I didn’t phrase that well. I meant that the wafer wafer and panel level embedded technologies embedded the silicon die inside of cheaper epoxy, instead of building expensive silicon interconnect to integrate them on. They basically make a plastic wafer with a bunch of die in it. Then interconnect is built up on that.
Edit: the links below show solder balls. Today this technology is used for packaging, and has been used on chips in phones for years now. In the near future, we should be able to embed or surface mount passives and mechanical components, so maybe we don’t need the PCB.
- The interconnect pitch is huge, 0.3mm-0.4mm. HBM memories have 1000s of I/Os
- The inductance of the solder balls and the impedance discontinuities in the path mean the logic below still has to have big energy-hungry I/O drivers
- If you want to stack more than one die, you need something expensive like through silicon vias (TSV)
Air is gonna do fine. The bottleneck in CPU cooling right now is pretty much always the transfer between the die, the heat spreader and the cooling plate, not the transfer from the fins to the air. Water cooling can do slightly better because you can keep the water cool, and with that the cooling plate, and through that increase the heat flow from the CPU to the plate, but it's really only marginally better than a big air cooler.
And if you put more dies below a heat spreader, you get more surface area, i.e. better heat flow overall (compared to a single die with the same power consumption) from the dies to the heat spreader and from the heat spreader to the cooling plate.
That's also the reason why bigger air coolers don't really do as much as you'd think they should in terms of cooling performance or overclocking, the difference between an NH-U14S and an NH-D15 is really quite small. If the problem is heat dissipation through the fins all you have to do is make the cooler bigger.
You can bring water closer to the crystal, and make it pass faster past / inside the dissipator plate, thus achieving a larger stream of heat. Effectively you can turn the dissipation plate into moving liquid with high specific thermal capacity (5-7x of the metal plate).
Water has the big advantage that it's plentiful, cheap, and environmentally benign.
Sure, it'll take some more upfront engineering to design a system/rack/datacenter for water cooling than just immersing a server in a tank of inert liquid (flourinert or whatever they use these days), but I'm quite sure that at some point water cooling will be the standard solution in data centers.
Hmm, I would say the opposite. If all the memory and CPU cores are integrated on a single wafer, the penalty for off-chip access would be much less than if you had to go through a PCB.
It'll be less than a networked cluster, but it still mattered with Threadripper units and I'd expect a racked board of this nature to expose more disparity between accessing memory in other chiplet areas.

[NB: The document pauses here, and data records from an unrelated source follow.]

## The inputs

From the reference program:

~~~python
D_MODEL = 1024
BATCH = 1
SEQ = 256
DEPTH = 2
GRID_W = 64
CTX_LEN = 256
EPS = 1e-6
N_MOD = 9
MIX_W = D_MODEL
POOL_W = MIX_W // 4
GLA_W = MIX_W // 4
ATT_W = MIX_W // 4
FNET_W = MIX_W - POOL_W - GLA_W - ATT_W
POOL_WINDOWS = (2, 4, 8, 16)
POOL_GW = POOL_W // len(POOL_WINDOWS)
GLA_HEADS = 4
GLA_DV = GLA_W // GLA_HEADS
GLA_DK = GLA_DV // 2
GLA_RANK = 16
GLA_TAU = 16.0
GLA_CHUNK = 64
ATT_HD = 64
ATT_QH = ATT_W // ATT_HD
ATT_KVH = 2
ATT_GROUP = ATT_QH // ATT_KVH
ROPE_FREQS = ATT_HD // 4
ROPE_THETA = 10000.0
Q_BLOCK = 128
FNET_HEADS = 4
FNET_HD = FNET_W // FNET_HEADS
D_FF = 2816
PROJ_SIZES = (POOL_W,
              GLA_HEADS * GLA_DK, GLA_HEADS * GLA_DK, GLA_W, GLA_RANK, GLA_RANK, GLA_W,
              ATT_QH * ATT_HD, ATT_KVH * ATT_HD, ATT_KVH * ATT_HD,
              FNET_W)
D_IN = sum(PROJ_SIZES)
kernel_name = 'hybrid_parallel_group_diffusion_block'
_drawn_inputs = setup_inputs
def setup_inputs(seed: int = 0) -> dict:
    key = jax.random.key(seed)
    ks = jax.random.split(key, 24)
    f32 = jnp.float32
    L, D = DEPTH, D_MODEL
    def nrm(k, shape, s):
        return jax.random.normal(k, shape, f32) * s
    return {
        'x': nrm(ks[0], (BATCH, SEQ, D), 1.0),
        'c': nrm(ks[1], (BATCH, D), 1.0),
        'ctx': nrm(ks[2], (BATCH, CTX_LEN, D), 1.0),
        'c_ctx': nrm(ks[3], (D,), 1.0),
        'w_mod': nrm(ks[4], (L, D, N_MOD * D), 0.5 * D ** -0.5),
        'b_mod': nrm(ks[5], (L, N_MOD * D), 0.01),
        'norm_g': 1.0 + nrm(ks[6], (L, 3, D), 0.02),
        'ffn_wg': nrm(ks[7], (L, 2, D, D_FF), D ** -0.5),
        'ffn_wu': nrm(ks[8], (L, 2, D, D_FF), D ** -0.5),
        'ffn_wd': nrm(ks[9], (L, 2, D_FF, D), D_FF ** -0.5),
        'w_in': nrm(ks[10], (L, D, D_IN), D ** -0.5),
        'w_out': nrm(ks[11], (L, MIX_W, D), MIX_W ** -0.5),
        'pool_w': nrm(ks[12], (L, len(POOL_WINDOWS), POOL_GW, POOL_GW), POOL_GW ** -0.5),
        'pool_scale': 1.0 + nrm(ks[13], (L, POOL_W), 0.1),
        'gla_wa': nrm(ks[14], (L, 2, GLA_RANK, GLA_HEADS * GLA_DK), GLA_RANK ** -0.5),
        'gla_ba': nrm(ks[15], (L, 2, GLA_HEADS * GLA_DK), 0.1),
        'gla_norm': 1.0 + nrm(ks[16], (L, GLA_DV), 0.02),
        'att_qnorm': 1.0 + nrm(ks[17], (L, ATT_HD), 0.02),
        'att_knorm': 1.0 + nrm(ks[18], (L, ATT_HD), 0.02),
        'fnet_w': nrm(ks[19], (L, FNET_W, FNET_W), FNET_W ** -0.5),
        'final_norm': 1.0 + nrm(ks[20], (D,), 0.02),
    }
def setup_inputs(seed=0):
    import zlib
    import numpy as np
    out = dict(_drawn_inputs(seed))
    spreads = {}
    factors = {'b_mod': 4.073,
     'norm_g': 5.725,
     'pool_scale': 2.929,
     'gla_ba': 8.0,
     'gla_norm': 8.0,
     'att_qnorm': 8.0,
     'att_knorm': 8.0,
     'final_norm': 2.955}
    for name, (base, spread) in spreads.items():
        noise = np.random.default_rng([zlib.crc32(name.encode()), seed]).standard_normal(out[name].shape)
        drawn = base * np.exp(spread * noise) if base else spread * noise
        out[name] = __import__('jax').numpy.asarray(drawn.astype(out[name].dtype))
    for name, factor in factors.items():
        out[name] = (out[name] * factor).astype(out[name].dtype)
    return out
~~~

But the title is a bit, well, overpromising or broad. I don't think we'll replace traditional motherboards anytime soon (except maybe in smartphones?). Rather, it will be an incremental progress.
- first, SoC's will be replaced with chiplets
- then we'll start seeing more and more stuff being integrated on this wafer.
- say, instead of a server motherboard with multiple sockets, have all the CPU chiplets on the same wafer and enjoy much better bandwidth than you get with a PCB
- integrate DRAM on the wafer. This will be painful as we're used to being able to simply add DIMM's, but the upside is massively higher bandwidth.
The motherboard pcb per se will live for a long time still, if nothing else then as the place to mount all the external connectors (network, display, pcie, usb, power, whatnot).